- Born: 19 December 1859 Rome
- Died: 13 June 1914 (aged 54) Smyrna, Ottoman Empire
- Known for: Painter, Writer, Diplomat
- Movement: Orientalist; Genre painting

= Odoardo Toscani =

Italian painter (1859–1914)

Odoardo Toscani (19 December 1859 - 13 June 1914) was an Italian painter, mainly of portraits and battle scenes, genre scenes and Orientalist themes.

==Life and career==

He was born in Rome in 1859 from David Toscani (a professor of Forensic Law and dean of the School of Medicine of the University of Rome La Sapienza) and Augusta Leonini-Pignotti (a noblewoman). He graduated in Law from the University of Rome.
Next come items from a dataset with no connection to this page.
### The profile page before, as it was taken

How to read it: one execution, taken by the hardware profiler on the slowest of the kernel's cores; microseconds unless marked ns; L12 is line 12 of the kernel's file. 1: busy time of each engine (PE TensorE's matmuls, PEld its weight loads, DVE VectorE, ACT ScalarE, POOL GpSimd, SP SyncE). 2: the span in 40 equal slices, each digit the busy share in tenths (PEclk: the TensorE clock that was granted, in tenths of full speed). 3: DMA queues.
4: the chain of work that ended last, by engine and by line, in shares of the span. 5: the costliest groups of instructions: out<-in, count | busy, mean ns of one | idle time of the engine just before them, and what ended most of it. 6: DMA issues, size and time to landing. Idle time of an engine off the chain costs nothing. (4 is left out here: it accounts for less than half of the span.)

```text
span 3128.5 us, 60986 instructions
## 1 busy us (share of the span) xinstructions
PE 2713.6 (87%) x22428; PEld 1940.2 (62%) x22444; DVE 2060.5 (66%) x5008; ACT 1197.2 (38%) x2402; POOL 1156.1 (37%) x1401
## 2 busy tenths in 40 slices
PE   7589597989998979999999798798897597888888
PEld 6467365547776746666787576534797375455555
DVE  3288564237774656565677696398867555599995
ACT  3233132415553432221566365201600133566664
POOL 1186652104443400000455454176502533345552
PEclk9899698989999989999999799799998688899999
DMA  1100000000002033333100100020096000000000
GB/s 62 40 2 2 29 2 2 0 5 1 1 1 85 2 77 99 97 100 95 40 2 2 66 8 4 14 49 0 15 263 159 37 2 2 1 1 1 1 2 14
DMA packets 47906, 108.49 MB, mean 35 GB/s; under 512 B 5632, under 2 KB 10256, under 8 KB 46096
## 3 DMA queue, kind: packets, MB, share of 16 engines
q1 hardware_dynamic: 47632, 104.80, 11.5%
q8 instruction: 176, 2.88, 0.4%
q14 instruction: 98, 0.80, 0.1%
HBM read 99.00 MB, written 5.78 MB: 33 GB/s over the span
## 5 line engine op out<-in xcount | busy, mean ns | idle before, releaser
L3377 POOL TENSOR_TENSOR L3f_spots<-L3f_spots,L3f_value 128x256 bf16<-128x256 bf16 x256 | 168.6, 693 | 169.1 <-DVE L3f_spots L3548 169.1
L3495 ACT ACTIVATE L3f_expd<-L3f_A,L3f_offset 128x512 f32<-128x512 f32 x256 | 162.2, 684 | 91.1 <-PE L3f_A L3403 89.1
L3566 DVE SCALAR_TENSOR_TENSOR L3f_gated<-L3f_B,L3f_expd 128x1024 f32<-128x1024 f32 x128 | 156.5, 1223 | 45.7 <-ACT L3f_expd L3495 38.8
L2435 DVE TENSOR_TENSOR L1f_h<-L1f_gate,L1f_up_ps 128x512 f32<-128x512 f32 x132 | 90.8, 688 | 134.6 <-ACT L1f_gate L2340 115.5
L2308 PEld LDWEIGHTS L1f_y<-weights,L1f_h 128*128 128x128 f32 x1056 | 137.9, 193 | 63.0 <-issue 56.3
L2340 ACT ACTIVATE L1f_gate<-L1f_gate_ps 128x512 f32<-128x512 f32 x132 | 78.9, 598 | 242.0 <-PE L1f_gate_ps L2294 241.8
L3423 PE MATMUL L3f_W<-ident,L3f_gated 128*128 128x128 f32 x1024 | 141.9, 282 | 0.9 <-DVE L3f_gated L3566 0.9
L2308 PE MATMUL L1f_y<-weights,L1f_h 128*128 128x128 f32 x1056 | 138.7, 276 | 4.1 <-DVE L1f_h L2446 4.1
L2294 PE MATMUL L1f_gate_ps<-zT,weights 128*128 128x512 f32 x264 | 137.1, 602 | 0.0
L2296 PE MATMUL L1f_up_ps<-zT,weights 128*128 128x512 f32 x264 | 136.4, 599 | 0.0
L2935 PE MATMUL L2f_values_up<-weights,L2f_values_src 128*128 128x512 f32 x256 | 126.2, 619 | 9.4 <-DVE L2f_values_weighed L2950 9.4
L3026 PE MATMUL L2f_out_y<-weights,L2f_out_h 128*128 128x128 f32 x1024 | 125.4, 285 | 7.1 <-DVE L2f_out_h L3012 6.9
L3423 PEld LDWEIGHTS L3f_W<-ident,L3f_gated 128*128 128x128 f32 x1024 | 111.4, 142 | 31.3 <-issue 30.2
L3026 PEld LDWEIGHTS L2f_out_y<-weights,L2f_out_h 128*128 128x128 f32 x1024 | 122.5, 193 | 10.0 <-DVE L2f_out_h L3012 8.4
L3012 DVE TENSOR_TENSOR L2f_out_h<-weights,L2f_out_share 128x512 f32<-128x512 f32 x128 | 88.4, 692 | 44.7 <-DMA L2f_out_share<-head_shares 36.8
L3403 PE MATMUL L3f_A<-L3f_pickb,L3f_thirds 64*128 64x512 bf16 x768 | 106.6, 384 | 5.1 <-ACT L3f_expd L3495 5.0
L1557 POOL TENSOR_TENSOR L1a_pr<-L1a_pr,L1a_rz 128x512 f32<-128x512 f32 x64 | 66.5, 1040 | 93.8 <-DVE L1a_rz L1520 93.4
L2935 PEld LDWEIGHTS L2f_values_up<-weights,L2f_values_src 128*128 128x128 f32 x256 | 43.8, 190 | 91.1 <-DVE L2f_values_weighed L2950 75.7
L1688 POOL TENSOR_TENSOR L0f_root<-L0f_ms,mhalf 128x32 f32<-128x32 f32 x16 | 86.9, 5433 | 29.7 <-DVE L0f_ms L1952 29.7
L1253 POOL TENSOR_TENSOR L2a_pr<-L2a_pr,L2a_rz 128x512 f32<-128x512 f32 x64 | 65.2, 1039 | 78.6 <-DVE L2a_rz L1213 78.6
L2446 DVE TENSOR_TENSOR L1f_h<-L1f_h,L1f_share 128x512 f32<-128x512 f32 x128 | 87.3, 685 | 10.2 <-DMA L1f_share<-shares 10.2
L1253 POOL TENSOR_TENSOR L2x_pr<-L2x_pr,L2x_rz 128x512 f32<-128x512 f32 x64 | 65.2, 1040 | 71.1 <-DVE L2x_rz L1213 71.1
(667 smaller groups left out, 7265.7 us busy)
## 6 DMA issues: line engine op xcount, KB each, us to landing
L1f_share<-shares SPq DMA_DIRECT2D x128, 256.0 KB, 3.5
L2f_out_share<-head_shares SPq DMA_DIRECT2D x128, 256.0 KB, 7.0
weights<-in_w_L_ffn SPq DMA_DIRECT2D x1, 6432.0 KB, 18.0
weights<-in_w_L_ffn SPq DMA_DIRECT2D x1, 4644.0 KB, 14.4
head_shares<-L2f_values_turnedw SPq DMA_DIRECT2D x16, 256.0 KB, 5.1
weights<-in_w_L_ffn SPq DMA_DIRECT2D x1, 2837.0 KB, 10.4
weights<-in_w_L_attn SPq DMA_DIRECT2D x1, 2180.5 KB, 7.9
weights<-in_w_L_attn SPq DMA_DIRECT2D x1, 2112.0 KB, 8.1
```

He undertook a career as a diplomat and later in life traveled to Tunisia, Turkey and to Egypt where he served as Consul General in representation of the Kingdom of Italy.

He was a painter who focused primarily on battle scenes, and paintings of orientalist themes. Among his works: Crimea, August 15, 1855, was presented at Exposition of Turin of 1883. Among other military themed paintings: In Marcia; L'Alt, and Le Grandi Manovre. Un Etèra was exhibited in Rome in 1883.

He was also a writer and intellectual figure, whose writings included short stories, poems, and critical essays. He died in Smyrna, Turkey.